Entsprechend klingen einige Reaktionen auf den Berliner Vorstoß, wie Medien berichten. Die Aussetzung der Präsenzpflicht ist etwa aus Sicht des Berlin-Reinickendorfer Amtsarztes Patrick Larscheid eine „entsetzliche Dummheit“. „Wir wurden in keiner Weise beteiligt, es ist eine einsame Entscheidung der Senatorin gewesen“, sagte Larscheid der Deutschen Presse-Agentur. Der Widerstand und die Wut im Hygiene-Beirat, in dem die Politik sich mit Bezirken, Amts- und Kinderärzten und der Wissenschaft auch über das Vorgehen in der Corona-Pandemie berät, sei „maximal“. „Es wird allgemein befürchtet, dass diese Entscheidung dazu führt, dass die soziale Spaltung zwischen den Kindern verschärft wird“, sagte Larscheid. Kritik kam auch vom Kinderhilfswerk Unicef. „Mit der Entscheidung übertragen Politik und Verwaltung die Verantwortung, ob Kinder zur Schule gehen, vollständig an die Eltern“, teilte Unicef-Abteilungsleiter Sebastian Siedlmayr am Montagabend mit. „Das Versprechen, Schulen zuletzt zu schließen, droht damit unterlaufen zu werden.“
Doch was helfen die wiederholten Feststellungen von solchen Selbstverständlichkeiten, wenn doch nur wieder Tatenlosigkeit oder gar Verschärfungen folgen? Es gibt in der Corona-Debatte Aspekte, die mutmaßlich über die konkreten und akuten Einschränkungen des Alltags hinausgehen – etwa die potenzielle Schaffung einer Infrastruktur der Überwachung durch digitale Identitäten, die durch das Einfallstor des Impfpasses und der zugehörigen Datenbanken salonfähig gemacht werden könnten. Diese allgemeinere Ebene darf nicht aus dem Blick geraten, ebenso wie die heutige Debatte zur Impfpflicht im Bundestag – gleichzeitig muss aber sehr konkret (und schnell!) auch der Alltag der Kinder von den Schikanen befreit werden, und das, noch bevor der gesamte Corona-Komplex analysiert ist.
Kinder im Schatten der Erwachsenen-Paranoia
Ein aktueller Artikel in der Welt über Zugangsbeschränkungen für nicht geimpfte Kinder in manchen Bundesländern zeigt gut zwei widerstreitende Phänomene: einerseits die Stimmen, die (einmal mehr) auf die inakzeptable Situation der Kinder und Jugendlichen hinweisen (darunter Heike Baehrens, gesundheitspolitische Sprecherin der SPD-Fraktion im Bundestag, Tino Sorge, gesundheitspolitischer Sprecher der Unionsfraktion, Kathrin Vogler von der LINKE-Fraktion, Jörg Dötsch, Präsident der Deutschen Gesellschaft für Kinder- und Jugendmedizin, die Diakonie als Träger der Jugendhilfe, Holger Hofmann, Bundesgeschäftsführer des Deutschen Kinderhilfswerkes, die Deutsche Sportjugend oder der Bundesverband der Kinder- und Jugendärzte). Und andererseits das unbeirrte Fortfahren damit, diese Situation noch zu verschärfen, etwa indem man nun auch die jungen Menschen durch Zugangsbeschränkungen in den Impfdruck mit einbezieht: Kinder und Jugendliche dürfen laut dem Artikel vielerorts nur noch an Freizeitaktivitäten teilnehmen, wenn sie geimpft oder genesen sind. Damit würden die Bundesländer sich über die Ständige Impfkommission hinwegsetzen. Ärzte, Experten und Politiker warnen laut dem Artikel vor drastischen Folgen für die Gesellschaft.

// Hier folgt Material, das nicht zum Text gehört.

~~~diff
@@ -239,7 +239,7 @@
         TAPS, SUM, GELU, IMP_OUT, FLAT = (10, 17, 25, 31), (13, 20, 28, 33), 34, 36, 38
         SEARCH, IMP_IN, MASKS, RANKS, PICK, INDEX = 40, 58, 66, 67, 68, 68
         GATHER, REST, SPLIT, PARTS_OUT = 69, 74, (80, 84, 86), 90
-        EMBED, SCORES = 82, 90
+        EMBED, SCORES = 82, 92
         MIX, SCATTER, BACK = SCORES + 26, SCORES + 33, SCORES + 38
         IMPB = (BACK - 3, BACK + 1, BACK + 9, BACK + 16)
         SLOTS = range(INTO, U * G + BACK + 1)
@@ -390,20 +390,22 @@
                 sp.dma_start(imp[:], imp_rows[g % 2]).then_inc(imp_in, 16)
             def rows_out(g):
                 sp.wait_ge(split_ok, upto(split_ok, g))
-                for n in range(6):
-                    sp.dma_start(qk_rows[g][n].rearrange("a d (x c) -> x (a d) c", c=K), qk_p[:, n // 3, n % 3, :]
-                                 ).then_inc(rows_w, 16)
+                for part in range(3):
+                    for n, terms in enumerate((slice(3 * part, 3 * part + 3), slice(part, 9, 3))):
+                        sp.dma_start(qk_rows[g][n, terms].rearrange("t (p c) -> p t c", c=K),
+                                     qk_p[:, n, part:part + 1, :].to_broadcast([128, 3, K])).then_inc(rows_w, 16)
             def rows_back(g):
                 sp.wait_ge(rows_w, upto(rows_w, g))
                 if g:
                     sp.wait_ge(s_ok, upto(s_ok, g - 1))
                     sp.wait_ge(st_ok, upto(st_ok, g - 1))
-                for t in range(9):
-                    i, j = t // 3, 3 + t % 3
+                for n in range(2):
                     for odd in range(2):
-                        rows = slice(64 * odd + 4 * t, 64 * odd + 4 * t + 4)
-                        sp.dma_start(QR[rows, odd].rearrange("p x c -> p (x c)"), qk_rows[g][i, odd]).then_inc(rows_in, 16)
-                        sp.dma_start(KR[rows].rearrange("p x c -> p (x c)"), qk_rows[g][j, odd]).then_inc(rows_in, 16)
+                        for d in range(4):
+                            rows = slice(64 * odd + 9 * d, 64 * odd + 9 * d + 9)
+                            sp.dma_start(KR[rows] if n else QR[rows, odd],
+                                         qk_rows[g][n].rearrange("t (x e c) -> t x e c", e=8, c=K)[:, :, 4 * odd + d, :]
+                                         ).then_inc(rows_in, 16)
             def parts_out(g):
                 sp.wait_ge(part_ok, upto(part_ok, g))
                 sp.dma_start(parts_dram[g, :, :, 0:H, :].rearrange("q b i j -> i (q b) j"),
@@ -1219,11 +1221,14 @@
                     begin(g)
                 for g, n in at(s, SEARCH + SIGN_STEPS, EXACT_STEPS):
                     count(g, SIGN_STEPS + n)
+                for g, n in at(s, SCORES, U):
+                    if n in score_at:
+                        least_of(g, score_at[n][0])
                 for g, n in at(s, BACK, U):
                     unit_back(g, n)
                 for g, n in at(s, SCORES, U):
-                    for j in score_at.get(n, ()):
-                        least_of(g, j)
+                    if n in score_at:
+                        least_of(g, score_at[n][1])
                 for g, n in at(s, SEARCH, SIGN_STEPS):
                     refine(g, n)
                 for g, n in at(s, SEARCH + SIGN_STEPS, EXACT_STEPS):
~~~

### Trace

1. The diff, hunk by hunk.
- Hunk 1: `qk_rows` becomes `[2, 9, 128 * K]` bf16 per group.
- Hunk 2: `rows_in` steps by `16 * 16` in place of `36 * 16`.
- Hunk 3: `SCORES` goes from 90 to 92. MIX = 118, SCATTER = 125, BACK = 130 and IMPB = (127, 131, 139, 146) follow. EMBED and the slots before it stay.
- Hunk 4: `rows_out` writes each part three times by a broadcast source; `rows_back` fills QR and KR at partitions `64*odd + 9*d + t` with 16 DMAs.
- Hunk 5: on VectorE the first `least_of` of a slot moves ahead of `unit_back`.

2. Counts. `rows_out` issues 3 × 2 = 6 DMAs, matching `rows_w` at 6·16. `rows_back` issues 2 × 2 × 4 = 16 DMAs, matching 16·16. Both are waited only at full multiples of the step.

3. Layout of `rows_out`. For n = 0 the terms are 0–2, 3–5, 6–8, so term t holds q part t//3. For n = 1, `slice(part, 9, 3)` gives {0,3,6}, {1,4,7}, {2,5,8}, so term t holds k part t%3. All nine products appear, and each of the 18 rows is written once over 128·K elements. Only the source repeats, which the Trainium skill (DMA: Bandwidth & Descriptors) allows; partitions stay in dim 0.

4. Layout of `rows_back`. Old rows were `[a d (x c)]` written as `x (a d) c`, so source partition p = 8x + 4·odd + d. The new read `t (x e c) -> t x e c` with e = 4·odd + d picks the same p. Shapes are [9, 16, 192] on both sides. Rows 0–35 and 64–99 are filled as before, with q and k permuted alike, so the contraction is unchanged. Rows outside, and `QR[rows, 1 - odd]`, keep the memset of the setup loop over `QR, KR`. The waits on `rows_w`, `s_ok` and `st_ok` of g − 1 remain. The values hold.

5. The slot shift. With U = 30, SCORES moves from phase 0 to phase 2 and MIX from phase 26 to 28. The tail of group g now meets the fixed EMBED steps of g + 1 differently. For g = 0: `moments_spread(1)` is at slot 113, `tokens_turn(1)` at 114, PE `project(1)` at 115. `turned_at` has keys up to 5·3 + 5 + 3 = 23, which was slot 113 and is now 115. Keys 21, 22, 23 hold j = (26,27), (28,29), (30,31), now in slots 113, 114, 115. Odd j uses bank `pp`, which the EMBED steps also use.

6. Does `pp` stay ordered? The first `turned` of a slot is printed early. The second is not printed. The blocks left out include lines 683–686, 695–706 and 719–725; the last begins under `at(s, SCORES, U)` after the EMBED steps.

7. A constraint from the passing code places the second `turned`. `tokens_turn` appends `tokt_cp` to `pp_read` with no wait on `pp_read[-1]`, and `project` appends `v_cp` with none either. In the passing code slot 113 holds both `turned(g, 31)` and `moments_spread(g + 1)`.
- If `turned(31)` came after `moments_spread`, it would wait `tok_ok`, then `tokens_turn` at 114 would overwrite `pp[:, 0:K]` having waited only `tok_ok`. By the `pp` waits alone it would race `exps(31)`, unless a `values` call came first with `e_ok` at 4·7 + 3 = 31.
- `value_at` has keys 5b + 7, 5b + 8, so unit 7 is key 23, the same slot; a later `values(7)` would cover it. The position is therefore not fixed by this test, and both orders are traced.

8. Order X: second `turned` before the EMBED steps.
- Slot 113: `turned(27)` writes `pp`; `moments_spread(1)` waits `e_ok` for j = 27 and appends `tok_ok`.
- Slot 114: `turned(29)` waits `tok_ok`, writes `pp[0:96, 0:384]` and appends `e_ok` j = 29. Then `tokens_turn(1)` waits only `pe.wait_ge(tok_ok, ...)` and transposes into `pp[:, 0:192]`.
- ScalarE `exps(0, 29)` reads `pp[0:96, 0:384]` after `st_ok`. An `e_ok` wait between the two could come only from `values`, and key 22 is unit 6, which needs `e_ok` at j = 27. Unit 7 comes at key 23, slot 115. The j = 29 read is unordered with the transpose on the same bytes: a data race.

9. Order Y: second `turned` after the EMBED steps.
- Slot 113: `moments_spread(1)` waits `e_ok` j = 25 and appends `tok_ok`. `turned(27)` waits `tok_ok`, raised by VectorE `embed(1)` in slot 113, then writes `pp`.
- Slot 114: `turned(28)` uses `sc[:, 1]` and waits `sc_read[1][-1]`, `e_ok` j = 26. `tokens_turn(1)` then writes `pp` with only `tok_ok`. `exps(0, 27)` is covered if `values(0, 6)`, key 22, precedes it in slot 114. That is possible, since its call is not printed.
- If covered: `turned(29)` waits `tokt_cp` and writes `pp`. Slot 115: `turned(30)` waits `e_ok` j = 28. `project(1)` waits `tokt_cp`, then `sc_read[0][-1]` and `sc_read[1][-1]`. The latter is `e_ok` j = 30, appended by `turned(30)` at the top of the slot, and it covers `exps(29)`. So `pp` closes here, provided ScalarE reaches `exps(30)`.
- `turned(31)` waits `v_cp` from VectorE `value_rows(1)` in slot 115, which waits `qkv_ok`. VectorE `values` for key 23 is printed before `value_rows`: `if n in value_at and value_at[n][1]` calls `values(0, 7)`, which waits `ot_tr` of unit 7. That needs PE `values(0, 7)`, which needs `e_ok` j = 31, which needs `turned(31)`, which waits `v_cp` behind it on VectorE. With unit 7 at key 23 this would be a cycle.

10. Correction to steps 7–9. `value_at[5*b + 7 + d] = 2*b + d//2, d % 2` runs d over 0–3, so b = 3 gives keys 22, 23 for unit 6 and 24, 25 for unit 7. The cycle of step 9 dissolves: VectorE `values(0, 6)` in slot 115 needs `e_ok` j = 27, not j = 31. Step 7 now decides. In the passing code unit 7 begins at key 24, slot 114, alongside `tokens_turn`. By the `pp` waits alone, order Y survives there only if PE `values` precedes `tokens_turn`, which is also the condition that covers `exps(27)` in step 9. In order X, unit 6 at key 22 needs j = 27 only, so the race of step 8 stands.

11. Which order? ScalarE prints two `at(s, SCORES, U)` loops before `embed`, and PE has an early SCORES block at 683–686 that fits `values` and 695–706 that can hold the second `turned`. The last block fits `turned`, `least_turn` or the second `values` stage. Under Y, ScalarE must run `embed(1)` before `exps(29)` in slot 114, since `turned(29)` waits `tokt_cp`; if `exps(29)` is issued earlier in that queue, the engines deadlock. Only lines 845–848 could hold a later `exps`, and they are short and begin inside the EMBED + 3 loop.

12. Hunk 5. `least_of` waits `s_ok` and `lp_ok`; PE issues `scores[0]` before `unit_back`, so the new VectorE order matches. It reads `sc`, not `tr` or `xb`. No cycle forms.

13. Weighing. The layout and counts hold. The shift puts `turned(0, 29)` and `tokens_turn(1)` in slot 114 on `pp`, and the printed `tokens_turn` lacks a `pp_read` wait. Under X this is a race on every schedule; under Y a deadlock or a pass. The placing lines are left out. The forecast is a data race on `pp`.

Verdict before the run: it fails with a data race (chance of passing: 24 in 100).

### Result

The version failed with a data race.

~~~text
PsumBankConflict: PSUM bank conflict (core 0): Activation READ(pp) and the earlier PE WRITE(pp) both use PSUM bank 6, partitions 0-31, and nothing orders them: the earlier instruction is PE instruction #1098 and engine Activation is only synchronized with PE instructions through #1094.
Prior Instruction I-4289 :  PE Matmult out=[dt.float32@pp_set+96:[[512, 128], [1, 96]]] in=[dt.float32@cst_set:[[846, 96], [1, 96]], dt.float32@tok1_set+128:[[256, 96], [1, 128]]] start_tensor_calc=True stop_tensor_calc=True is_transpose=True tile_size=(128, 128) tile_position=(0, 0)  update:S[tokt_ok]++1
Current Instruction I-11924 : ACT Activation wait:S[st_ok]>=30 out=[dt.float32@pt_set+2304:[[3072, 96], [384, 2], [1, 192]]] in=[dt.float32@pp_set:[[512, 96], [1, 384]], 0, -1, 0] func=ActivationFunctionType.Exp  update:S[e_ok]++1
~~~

Immerhin gibt es inzwischen diese kritischen Stimmen – sie machen aber die darauffolgende Tatenlosigkeit noch skandalöser. Nichts Neues also ist festzustellen: Die ja wohl als „vulnerabel“ zu geltenden Kinder und Jugendlichen werden weiter mit destruktivem „Schutz“ drangsaliert, es werden wichtige Jahre ihres Leben unnötig – aber unwiederbringlich – in den Schatten einer Erwachsenen-Paranoia gestellt. Die Tatenlosigkeit der „Zivilgesellschaft“ angesichts dieses Dramas ist verwerflich.